君の強い心で、フェアリーナ嬢も救われた。
私はその手助けをしたにすぎない」
朴訥だが、投げかけられるリーベルの言葉には間違いなく熱さがこめられている。
「……リーベル様。
貴方が騎士だと知った時は、ほんの少し動揺しました。
貴方が私のそばにいてくださった理由が、陛下のご命令によるものだったと知って――
でも、その後すぐ貴方は言って下さった。
私と出会えたことを……その、感謝していただけていると」
その後はクレオ自身、思い出せば思い出すほど顔が熱くなって言葉に出来ない。
心臓が高鳴りすぎてリーベルを直視できず、思わずうつむいてしまうクレオ。
そんな彼女の背中に、リーベルはゆっくりと片手を回した。
「クレオ。
私のあの時の言葉に、一切嘘偽りはない。
例え今の任務が終わろうと――
どうか君の歌を、ずっとそばで聴かせてほしい」
真摯な言葉と共に、クレオとリーベルの距離が縮まっていく。
クレオの頬が武骨な鎧に触れ、その奥の熱い鼓動を感じ取った。
自分だけではない。

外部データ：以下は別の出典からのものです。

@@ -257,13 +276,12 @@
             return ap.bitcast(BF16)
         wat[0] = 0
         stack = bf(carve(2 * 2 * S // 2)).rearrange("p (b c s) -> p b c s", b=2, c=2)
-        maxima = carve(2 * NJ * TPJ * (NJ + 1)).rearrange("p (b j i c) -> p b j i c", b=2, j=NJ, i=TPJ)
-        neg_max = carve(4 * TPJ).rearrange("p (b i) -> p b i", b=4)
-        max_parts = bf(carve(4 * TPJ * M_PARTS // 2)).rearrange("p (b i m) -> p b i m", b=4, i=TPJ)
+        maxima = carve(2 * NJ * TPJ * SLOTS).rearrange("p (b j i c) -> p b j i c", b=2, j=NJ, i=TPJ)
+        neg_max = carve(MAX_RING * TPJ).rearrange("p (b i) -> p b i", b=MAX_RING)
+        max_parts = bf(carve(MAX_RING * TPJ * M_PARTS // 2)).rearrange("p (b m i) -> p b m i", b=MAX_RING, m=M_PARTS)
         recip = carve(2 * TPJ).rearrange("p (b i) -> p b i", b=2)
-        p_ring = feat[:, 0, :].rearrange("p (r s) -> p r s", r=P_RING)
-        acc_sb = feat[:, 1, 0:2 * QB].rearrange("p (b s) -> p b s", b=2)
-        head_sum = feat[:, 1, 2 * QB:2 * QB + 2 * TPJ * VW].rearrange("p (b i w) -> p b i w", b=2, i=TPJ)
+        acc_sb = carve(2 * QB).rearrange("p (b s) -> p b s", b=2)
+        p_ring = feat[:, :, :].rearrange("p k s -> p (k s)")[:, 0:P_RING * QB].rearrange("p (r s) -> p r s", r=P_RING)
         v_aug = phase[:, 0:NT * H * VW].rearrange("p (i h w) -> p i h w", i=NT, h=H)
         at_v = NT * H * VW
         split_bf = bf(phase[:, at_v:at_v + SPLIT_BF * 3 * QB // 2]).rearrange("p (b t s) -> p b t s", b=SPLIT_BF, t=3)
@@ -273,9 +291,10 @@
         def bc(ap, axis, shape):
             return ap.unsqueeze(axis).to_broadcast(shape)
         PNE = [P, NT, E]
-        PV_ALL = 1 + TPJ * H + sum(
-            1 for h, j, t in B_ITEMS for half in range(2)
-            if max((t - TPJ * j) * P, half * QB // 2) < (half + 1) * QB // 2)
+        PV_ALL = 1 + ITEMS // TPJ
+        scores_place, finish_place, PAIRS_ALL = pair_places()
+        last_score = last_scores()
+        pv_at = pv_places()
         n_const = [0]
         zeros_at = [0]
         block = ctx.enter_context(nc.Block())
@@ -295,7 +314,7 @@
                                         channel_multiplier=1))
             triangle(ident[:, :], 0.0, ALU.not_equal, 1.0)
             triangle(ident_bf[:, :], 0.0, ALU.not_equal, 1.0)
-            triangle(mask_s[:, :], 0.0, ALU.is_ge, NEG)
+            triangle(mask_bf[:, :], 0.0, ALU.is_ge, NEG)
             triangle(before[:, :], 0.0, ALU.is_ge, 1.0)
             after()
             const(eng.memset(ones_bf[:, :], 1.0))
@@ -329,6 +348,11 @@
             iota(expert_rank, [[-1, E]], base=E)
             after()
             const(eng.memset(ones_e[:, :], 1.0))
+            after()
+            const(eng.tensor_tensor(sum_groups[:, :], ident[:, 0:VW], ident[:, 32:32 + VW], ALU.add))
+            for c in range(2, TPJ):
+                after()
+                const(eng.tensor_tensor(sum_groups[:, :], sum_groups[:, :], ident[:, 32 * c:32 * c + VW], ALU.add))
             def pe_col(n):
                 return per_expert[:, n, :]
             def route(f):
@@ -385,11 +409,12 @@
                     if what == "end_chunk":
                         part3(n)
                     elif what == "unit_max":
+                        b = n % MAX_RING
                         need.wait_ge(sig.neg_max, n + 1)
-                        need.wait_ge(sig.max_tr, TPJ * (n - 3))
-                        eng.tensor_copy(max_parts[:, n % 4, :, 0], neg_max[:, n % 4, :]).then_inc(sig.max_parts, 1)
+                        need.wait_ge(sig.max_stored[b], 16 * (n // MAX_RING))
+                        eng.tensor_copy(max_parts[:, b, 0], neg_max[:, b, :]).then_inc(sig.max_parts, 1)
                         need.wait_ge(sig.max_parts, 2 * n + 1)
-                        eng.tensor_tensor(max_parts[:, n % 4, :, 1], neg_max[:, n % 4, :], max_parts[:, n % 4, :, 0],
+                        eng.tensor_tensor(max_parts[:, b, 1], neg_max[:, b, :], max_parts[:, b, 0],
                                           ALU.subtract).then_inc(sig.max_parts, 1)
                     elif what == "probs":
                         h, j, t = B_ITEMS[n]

彼の心音も、跳ね上がっている。
やがて彼の両手はクレオの全身を抱きしめ――
彼女が心から待ち望んでいた言葉が、囁かれた。
「私と――結婚してくれ」
澄み切った青空に響く、鳥の声。
少し強めの風に、舞い散る花吹雪。
それはまるで、二人の門出を祝福するかのようだった。
もう、暗い未来に怯えることもない。
もう、歌を取り上げられることもない。
もう、理不尽に怒鳴られることも、無力さに泣くこともない。
私はこの人と一緒に、ずっと歩いていく。そんな人生を勝ち取ったのだから。
「嬉しいです――リーベル様。
私の歌を、ずっと飽きるまで……
いいえ、飽きてもずっとずっと、一生聴いてくださいね!!」
「勿論だ。
耳を斬り落とされても、私は君の歌を聴き続ける」
幸福のあまり、力いっぱい抱きしめあう二人。
周囲の人々がやんやと囃し立てて喝采する声すら、しばらく二人は気づかなかった。